SiCKO Cure Road Show rolls into New Orleans, joins voices calling for Charity Hospital reopening
By Donna Smith
NEW ORLEANS -- The SiCKO Cure Road Show rolled into New Orleans on Saturday, and the road show team immediately joined a meeting of local activists fighting the demolition of thousands of public housing units. Though some relatively powerful groups oppose the loss of some 3,900 public housing units, the demolitions will begin on December 4 unless an unexpected court ruling or an even more unlikely change of heart occurs to halt the tearing down of this vital housing for low income residents of the area.
Many people believe that the rebuilding of New Orleans includes a significant shifting of resources and effort toward private ownership and operation of formerly public facilities and services. Charity Hospital has never reopened, and prior to Katrina, more than 500,000 people received out-patient services and vital health care annually.

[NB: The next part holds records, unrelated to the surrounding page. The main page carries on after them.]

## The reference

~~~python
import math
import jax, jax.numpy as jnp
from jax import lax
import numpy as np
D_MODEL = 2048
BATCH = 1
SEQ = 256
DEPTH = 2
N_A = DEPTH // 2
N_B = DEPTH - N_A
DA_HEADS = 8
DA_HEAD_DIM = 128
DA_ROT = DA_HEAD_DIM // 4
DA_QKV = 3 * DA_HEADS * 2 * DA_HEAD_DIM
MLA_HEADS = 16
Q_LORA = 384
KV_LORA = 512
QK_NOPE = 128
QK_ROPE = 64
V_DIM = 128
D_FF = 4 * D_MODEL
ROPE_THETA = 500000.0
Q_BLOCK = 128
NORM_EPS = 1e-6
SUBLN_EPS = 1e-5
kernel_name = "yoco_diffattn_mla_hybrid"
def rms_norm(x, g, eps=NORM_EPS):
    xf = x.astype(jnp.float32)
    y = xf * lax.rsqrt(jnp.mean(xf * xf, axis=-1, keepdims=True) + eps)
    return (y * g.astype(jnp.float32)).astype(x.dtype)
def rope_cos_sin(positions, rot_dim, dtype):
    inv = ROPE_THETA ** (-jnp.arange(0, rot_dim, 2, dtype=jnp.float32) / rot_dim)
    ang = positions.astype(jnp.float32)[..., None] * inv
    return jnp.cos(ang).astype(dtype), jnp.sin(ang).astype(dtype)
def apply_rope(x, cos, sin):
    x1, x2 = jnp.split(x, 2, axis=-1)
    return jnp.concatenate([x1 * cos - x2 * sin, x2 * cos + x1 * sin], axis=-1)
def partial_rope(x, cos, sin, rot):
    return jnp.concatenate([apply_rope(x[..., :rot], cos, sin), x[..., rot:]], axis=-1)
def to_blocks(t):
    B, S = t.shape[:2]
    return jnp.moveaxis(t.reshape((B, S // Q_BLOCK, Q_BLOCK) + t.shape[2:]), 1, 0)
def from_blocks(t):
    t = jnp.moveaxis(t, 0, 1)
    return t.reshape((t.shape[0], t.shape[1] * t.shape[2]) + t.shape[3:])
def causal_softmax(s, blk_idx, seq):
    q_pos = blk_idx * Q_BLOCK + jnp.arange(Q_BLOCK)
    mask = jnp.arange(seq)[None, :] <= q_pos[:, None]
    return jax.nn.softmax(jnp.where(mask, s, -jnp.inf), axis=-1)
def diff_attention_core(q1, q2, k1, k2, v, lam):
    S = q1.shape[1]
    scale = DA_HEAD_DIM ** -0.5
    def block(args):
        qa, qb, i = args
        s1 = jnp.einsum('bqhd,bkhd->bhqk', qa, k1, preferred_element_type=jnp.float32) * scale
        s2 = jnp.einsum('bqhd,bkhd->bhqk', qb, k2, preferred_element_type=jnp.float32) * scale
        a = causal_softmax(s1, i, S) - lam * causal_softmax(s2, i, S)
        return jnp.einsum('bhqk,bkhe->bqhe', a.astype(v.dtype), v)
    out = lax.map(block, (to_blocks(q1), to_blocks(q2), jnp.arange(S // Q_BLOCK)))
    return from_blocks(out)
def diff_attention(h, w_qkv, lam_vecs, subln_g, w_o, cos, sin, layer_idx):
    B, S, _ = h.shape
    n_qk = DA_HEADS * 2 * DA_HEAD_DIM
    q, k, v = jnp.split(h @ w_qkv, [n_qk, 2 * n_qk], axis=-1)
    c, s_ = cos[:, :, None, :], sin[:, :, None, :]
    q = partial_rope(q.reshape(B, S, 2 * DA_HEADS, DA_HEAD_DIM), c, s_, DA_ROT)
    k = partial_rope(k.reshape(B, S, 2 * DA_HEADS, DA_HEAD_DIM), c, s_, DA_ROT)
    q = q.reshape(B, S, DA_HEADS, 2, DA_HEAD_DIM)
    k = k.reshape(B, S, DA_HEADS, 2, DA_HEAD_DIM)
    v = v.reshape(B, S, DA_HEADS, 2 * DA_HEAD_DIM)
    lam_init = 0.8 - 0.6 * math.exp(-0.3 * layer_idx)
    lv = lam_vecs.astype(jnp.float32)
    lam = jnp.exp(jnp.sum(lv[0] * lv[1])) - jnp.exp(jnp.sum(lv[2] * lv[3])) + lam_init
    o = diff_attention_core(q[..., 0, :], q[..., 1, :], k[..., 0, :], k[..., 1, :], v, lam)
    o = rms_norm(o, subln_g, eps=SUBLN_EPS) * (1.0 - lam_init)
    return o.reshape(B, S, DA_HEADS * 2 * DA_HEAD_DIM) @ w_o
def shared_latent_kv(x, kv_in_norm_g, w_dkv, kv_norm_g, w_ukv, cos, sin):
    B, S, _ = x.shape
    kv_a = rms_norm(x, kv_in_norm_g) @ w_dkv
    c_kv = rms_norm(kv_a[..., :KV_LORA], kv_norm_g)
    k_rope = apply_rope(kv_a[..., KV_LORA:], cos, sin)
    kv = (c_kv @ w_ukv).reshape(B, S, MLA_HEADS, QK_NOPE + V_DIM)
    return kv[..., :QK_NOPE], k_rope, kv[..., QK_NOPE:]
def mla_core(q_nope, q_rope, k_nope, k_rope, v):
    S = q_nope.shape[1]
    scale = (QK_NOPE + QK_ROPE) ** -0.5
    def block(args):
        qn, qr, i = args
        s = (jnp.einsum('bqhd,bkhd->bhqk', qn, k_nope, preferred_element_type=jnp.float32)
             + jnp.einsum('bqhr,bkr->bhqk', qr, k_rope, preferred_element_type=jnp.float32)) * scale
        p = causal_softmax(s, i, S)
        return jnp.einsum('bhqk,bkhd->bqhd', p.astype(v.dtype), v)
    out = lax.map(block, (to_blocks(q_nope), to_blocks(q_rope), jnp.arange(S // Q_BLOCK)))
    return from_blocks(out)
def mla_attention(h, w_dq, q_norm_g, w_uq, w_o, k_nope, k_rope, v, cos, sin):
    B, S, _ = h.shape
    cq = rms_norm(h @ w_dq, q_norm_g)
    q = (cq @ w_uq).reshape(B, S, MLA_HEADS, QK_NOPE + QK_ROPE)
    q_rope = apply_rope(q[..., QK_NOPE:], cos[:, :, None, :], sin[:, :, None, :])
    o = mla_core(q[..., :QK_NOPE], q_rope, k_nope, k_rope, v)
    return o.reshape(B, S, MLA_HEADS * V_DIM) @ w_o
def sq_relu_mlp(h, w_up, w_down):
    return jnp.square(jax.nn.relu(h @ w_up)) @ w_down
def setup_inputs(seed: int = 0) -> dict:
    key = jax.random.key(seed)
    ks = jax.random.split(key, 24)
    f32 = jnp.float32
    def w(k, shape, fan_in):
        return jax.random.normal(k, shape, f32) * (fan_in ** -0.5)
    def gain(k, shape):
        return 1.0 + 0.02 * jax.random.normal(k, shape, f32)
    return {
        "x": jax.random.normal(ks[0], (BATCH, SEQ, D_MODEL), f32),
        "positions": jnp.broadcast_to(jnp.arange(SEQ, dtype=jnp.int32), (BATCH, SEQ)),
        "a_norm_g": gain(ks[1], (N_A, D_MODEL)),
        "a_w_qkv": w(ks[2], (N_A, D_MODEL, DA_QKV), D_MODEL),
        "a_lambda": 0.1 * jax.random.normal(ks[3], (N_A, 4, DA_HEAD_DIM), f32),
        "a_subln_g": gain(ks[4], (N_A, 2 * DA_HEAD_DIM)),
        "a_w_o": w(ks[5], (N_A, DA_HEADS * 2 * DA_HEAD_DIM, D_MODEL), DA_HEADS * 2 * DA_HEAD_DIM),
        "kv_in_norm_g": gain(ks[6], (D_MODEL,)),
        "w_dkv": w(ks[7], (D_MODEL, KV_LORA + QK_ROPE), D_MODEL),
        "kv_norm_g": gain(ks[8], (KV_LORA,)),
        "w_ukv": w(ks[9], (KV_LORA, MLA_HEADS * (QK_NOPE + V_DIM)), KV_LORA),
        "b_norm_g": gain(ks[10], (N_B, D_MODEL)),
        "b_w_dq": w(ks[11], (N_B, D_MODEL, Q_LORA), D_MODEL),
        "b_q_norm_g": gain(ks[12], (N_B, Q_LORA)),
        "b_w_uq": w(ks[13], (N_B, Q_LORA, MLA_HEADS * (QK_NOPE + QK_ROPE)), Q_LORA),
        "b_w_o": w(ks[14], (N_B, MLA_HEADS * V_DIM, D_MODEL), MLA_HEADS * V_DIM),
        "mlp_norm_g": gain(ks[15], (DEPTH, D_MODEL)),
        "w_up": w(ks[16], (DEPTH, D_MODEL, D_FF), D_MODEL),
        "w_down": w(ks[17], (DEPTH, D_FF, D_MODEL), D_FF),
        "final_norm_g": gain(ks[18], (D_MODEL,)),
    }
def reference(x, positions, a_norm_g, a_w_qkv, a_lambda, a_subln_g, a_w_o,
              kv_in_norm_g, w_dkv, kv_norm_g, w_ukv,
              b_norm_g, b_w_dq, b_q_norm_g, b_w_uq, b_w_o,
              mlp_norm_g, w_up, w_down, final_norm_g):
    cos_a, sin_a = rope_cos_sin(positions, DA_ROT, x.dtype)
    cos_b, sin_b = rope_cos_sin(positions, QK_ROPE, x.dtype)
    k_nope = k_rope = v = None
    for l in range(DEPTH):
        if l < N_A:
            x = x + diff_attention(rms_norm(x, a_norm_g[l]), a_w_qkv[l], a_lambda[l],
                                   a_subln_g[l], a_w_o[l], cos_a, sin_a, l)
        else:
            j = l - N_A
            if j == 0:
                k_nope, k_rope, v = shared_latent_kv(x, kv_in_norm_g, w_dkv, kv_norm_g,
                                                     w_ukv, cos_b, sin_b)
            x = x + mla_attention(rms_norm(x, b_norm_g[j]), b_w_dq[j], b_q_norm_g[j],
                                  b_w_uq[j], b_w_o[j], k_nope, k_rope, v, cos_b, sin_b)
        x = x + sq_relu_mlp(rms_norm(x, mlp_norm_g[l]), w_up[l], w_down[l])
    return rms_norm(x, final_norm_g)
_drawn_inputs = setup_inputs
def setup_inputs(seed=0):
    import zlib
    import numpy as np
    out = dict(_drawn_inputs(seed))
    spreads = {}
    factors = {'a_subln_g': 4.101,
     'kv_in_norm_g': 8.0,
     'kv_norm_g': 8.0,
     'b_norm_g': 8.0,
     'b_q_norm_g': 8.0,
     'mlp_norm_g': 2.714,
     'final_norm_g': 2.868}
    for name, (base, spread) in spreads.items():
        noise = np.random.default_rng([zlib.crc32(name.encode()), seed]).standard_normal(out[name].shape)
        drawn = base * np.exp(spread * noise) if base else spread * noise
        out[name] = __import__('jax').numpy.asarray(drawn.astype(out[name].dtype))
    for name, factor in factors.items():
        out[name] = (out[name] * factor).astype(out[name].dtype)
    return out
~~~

If those displaced by Katrina are ever to return to their homes in New Orleans and if the city will ever rebuild the full richness of its character and its people, the gutting of those places and services that allow societal diversity -- race, class and otherwise -- must be halted.
Though the road show has a mission of bringing the message of HR676, single-payer universal health care (The National Health Insurance Act) to the people of the area, the issues of homelessness and lack of public facilities serving the poor and uninsured often go hand-in-hand with a lack of access to health care and other issues surrounding poverty. Donna Smith who appears in 'SiCKO' in on the road show team that also includes Liv Boykins, special assistant to Rep. John Conyers of Michigan, Julia Atkins of Florida, Joe Friendly of New York City and Bill Hill of Tucson. The team pulled into New Orleans after visiting cities in Indiana, Kentucky, Tennessee, Alabama and Mississippi.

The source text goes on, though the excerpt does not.